Die Klärung der Verhältnismäßigkeit droht jetzt schon zu politisieren. Die Ermittlungen werden von der Bundesbehörde FBI geführt; die Strafverfolgungsbehörde des Bundesstaates Minnesotas (BCA) wurde davon ausgeschlossen. Heimatschutzministerin Kristi Noem argumentiert, dass die lokale Behörde nicht zuständig sei. Der BCA fehlt damit der Zugang zu Beweisen, Bodycam-Aufnahmen und Zeugenaussagen. Ohne die Zusammenarbeit mit dem FBI sei es nahezu unmöglich, eine Anklage aufzubauen, sagen Rechtsexperten.
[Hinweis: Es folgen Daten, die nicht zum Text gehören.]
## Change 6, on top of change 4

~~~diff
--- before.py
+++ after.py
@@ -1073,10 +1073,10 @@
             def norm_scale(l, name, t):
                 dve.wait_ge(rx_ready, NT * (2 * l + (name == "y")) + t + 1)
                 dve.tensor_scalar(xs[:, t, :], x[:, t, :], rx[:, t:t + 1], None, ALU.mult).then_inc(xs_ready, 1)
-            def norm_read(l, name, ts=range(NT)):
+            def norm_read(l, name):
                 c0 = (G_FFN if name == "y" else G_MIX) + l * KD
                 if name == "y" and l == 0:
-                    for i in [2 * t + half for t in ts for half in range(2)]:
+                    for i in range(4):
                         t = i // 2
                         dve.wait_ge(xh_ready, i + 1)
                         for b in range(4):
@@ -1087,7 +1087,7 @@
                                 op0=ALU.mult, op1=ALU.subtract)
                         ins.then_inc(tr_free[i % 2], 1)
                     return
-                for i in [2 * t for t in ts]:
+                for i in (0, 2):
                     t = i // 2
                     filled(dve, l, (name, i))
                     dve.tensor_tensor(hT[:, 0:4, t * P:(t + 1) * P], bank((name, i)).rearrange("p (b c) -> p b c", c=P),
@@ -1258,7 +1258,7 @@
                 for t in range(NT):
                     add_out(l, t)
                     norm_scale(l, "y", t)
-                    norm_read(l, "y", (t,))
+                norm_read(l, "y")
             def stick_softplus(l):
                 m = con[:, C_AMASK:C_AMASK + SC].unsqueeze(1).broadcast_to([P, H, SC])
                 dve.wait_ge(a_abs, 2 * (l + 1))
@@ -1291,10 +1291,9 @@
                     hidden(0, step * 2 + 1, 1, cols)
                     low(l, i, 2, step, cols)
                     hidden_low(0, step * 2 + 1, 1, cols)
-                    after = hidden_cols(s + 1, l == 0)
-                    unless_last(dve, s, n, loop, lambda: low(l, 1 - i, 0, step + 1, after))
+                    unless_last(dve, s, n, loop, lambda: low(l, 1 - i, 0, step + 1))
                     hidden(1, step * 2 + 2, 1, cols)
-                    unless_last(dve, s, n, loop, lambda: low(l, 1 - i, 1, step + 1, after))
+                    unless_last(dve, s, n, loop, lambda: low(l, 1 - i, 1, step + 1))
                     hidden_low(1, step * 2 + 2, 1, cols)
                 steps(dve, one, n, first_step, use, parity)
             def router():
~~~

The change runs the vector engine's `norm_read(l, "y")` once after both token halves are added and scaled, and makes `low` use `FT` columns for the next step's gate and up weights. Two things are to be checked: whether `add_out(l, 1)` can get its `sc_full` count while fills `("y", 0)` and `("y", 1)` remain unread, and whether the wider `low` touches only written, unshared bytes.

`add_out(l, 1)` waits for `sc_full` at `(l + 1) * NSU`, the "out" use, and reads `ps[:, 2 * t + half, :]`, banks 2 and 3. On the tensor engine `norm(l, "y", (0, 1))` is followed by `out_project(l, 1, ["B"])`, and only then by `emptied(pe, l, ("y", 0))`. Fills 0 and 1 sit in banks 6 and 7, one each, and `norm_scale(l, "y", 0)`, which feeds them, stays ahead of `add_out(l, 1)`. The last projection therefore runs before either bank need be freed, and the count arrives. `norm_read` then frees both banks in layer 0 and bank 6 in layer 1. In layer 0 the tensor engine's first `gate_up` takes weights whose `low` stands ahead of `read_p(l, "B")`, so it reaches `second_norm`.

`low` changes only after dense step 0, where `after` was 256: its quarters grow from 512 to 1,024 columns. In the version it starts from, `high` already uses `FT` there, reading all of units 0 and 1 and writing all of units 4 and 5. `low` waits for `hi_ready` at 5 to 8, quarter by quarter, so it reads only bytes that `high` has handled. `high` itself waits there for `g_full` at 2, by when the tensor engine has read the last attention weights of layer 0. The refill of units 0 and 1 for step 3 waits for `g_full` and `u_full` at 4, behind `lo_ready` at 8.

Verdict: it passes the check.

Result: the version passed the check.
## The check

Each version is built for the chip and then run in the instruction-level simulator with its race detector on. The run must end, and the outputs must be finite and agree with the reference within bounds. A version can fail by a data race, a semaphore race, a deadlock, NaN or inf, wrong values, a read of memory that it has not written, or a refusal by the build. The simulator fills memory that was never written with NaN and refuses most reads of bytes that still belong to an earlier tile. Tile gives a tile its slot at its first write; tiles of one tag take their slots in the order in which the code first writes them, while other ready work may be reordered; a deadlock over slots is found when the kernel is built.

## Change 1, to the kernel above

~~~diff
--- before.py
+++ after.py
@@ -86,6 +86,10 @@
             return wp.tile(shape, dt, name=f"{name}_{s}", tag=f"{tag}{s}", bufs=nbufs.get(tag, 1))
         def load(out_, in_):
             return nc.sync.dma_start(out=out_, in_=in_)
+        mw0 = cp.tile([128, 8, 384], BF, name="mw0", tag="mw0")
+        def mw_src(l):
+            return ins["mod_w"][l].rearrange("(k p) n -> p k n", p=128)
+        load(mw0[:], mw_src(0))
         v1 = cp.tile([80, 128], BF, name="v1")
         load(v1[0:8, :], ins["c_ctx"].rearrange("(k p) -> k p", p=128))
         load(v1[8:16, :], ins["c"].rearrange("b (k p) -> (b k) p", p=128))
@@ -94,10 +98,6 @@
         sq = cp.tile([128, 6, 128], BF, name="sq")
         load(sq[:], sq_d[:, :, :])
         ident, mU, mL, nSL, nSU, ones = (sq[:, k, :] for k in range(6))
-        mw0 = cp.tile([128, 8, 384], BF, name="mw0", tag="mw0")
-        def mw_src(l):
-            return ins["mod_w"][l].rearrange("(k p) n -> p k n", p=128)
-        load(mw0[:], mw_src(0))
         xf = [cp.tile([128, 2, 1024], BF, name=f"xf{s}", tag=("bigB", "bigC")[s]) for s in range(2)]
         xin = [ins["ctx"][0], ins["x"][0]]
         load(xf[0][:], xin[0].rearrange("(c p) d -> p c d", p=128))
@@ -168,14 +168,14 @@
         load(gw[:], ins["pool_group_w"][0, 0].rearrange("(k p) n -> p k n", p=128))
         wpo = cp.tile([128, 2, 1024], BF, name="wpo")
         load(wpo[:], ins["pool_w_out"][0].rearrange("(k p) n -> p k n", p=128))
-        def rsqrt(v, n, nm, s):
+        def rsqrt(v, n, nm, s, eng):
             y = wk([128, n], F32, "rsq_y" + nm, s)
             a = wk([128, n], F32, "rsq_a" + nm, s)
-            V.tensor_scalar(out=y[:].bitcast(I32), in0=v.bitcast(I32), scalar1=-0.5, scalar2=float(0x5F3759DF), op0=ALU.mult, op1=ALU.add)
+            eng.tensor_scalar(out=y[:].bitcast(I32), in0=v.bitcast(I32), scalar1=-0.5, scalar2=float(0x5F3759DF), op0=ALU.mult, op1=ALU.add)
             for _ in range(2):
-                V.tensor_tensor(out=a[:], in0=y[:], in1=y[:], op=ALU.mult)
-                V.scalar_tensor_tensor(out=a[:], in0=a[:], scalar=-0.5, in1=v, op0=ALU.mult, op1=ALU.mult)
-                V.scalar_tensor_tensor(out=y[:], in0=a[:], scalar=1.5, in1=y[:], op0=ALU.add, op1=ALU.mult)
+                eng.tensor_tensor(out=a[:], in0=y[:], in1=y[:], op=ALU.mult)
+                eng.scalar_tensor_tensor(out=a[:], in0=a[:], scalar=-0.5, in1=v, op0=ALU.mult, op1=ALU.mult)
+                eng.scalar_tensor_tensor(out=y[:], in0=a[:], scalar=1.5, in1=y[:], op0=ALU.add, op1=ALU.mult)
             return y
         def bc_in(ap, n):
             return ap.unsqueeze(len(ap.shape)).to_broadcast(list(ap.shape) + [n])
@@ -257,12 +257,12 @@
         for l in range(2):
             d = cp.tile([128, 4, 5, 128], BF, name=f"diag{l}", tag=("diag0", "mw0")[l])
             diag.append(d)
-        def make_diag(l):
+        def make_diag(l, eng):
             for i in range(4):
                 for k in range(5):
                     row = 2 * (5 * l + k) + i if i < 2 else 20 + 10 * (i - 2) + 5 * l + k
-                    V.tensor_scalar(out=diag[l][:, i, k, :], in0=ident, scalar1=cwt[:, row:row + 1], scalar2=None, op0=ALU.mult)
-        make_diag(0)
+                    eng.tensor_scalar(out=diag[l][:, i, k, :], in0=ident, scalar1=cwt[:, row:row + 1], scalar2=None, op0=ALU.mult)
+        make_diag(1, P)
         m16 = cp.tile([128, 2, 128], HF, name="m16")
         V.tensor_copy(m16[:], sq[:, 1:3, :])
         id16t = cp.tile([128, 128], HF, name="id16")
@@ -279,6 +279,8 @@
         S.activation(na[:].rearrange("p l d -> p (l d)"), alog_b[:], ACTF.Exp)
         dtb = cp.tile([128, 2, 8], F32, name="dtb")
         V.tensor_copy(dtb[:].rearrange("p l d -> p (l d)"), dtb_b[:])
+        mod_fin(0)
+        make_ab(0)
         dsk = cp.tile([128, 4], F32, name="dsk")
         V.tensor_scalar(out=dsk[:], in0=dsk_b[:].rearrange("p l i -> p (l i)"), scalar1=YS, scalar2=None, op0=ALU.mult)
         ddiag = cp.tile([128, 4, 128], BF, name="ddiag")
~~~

Der Gouverneur des tiefblauen Bundesstaates Minnesota, Tim Walz (er war letzter Vizepräsidentschaftskandidat der Demokraten), forderte, die Bundesstaatsbehörden an der Untersuchung zu beteiligen.

Im Fall des für Floyds Tod verantwortlichen Polizisten Chauvin wurde die Supremacy Clause nicht schlagend: Chauvin wurde zu 22 Jahren und sechs Monaten Haft verurteilt.
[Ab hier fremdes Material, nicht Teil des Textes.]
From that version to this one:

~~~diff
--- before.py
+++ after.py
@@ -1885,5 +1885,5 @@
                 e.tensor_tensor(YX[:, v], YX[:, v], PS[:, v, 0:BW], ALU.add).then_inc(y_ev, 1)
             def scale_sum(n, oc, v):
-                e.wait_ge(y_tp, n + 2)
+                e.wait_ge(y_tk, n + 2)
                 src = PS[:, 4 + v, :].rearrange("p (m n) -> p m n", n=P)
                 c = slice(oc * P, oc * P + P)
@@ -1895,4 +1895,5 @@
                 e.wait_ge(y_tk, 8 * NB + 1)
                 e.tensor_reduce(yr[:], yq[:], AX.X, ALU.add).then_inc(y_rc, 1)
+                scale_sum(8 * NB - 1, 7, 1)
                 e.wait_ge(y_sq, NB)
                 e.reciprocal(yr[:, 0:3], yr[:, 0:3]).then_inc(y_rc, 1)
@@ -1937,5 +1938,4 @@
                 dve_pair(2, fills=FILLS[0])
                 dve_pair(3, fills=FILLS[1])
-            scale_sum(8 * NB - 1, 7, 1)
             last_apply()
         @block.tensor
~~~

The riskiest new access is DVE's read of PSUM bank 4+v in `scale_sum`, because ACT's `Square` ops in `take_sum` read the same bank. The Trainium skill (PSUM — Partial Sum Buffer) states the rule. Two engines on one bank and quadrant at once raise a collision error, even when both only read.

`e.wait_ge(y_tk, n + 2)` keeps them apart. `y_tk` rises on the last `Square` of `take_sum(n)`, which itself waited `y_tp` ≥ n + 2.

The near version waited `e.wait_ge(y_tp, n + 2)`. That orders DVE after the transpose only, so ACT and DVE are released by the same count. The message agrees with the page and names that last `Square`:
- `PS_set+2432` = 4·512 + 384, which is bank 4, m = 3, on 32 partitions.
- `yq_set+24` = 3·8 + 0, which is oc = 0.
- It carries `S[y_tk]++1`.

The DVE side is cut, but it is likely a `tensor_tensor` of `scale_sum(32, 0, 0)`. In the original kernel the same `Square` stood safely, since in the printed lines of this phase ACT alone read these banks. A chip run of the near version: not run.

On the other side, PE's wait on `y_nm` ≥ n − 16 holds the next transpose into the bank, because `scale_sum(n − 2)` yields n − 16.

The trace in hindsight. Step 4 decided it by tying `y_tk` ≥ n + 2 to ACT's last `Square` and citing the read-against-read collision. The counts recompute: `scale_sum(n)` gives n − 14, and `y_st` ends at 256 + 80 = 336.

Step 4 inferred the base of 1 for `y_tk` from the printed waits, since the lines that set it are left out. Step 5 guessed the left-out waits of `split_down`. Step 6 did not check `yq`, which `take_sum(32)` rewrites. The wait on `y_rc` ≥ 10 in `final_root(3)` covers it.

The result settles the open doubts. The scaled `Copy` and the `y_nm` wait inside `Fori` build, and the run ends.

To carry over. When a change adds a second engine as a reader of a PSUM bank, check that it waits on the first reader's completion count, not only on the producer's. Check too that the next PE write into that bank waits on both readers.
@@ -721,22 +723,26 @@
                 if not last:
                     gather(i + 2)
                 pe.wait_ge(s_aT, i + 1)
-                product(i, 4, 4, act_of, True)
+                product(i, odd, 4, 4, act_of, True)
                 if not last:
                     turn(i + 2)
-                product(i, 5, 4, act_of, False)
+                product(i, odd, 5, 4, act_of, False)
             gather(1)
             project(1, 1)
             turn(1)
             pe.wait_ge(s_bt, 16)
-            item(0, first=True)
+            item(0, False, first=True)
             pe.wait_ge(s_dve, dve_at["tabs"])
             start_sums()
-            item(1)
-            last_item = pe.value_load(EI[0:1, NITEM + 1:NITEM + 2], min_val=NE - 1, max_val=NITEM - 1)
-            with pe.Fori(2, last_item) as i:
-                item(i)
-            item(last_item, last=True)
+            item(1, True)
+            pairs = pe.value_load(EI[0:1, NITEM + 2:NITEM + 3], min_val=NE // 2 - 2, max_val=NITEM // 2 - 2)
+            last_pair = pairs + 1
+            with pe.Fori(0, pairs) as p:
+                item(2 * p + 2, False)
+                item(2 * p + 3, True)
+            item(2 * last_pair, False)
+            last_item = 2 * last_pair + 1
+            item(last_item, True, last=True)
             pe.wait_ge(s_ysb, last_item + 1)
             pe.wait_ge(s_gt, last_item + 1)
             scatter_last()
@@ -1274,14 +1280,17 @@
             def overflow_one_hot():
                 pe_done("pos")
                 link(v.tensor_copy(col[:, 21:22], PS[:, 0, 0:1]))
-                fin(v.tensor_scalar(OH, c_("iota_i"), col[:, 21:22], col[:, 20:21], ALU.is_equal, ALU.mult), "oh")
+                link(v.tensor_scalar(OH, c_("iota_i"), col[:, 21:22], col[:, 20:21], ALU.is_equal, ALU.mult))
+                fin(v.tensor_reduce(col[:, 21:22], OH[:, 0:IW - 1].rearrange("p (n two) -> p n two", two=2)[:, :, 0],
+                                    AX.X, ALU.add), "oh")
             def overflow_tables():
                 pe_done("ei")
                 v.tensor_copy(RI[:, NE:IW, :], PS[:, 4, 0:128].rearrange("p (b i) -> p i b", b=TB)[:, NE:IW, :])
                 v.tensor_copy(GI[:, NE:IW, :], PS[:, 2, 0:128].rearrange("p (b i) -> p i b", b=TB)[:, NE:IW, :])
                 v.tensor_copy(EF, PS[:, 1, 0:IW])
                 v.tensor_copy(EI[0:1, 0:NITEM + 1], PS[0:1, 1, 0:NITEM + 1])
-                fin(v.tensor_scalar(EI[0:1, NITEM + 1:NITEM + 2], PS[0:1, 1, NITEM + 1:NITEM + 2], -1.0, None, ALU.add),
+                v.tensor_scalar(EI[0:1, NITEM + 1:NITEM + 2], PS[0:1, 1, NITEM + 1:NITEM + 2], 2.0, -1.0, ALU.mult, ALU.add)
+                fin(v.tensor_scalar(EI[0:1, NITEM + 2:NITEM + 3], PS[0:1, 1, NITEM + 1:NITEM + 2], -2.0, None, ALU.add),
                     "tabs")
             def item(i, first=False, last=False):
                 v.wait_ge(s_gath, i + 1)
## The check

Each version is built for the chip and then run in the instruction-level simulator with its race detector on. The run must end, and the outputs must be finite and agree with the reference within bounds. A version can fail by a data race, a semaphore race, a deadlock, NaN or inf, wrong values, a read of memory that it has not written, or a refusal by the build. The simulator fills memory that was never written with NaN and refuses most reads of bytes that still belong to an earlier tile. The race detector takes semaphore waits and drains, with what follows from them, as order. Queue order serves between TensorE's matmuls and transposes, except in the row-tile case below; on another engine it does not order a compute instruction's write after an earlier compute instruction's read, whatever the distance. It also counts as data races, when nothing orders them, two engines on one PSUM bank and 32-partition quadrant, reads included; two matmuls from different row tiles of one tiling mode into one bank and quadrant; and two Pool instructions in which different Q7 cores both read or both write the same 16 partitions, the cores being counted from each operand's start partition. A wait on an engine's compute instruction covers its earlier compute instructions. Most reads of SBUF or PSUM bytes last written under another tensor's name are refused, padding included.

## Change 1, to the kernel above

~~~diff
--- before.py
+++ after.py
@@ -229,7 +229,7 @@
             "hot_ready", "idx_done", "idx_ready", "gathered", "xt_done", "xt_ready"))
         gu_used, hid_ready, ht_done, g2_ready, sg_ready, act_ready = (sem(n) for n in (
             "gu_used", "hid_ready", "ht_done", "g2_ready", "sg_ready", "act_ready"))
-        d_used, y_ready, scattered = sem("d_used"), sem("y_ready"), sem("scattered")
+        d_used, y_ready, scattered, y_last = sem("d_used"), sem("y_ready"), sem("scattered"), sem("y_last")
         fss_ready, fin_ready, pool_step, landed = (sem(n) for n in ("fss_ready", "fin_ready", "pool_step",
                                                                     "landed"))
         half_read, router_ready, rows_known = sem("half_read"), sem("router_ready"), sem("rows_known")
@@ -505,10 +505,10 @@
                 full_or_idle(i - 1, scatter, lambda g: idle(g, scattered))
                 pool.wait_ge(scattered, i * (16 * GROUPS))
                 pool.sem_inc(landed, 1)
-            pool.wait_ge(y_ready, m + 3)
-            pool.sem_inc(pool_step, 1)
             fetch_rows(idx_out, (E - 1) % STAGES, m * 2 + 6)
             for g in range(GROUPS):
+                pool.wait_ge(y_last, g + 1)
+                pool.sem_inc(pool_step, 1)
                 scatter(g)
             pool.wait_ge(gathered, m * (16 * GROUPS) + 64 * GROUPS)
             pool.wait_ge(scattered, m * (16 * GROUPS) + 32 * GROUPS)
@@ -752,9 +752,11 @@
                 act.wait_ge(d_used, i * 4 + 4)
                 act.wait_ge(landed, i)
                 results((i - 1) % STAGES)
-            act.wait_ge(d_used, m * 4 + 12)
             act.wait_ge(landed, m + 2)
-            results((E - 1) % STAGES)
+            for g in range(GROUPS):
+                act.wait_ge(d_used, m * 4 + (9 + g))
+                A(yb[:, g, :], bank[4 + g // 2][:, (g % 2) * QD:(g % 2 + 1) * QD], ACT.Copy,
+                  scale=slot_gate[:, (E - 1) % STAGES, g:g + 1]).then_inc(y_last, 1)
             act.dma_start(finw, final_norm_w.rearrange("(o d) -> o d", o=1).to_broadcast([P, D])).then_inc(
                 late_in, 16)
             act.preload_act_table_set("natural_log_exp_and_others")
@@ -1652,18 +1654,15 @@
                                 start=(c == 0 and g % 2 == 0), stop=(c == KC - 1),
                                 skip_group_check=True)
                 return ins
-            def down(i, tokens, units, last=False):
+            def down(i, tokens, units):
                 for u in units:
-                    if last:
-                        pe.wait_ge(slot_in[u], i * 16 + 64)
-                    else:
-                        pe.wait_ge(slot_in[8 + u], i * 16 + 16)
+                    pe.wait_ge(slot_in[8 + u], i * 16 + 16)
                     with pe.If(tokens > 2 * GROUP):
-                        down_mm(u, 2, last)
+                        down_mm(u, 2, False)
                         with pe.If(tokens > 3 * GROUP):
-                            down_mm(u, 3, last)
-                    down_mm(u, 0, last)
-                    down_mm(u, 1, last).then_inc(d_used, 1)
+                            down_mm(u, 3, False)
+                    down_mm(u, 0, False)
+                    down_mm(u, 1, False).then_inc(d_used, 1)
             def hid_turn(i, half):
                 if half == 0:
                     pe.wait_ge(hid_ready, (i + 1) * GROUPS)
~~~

Kritik an Justizministerium

Das Justizministerium hat zum Verhalten von ICE bisher geschwiegen. Samantha Trepel, Ex-Staatsanwältin im Justizministerium und in die Strafverfolgung der an Floyds Tod beteiligten Beamten involviert, kritisierte am Freitag, dass es dem Justizministerium im Vergleich zu früheren Regierungen an Unabhängigkeit mangele.

Der Tod von Renée Good reiht sich in eine brutale Bilanz der umstrittenen Einwanderungsbehörde: Im Vorjahr starben 32 Menschen in ICE-Gewahrsam – an Krampfanfällen, Herzversagen, Schlaganfällen oder durch Suizid; es war das Jahr mit den meisten Todesfällen für die Behörde seit über zwei Jahrzehnten. Gleichzeitig erreichte die Zahl der Inhaftierten unter Trump einen Rekord: Mitte Dezember befanden sich mehr als 68.000 Menschen in Gewahrsam, fast drei Viertel davon nicht vorbestraft. Wiederholt warnten Menschenrechtsaktivisten und Anwälte vor den Haftbedingungen in den überfüllten Gefängnissen.

Am Donnerstagabend wurden erneut zwei Menschen in einem flüchtenden Auto von Bundesbeamten angeschossen, sie waren auf der Suche nach einem mutmaßlich illegalen Einwanderer mit angeblichen Verbindungen zu einer venezolanischen Gang. Der Vorfall ereignete sich im liberalen Portland (Oregon), wo Proteste gegen ICE Trump im Sommer dazu veranlassten, gegen den Willen des Bundesstaates die Nationalgarde hinzuschicken. Doch die Justiz stoppte den Präsidenten.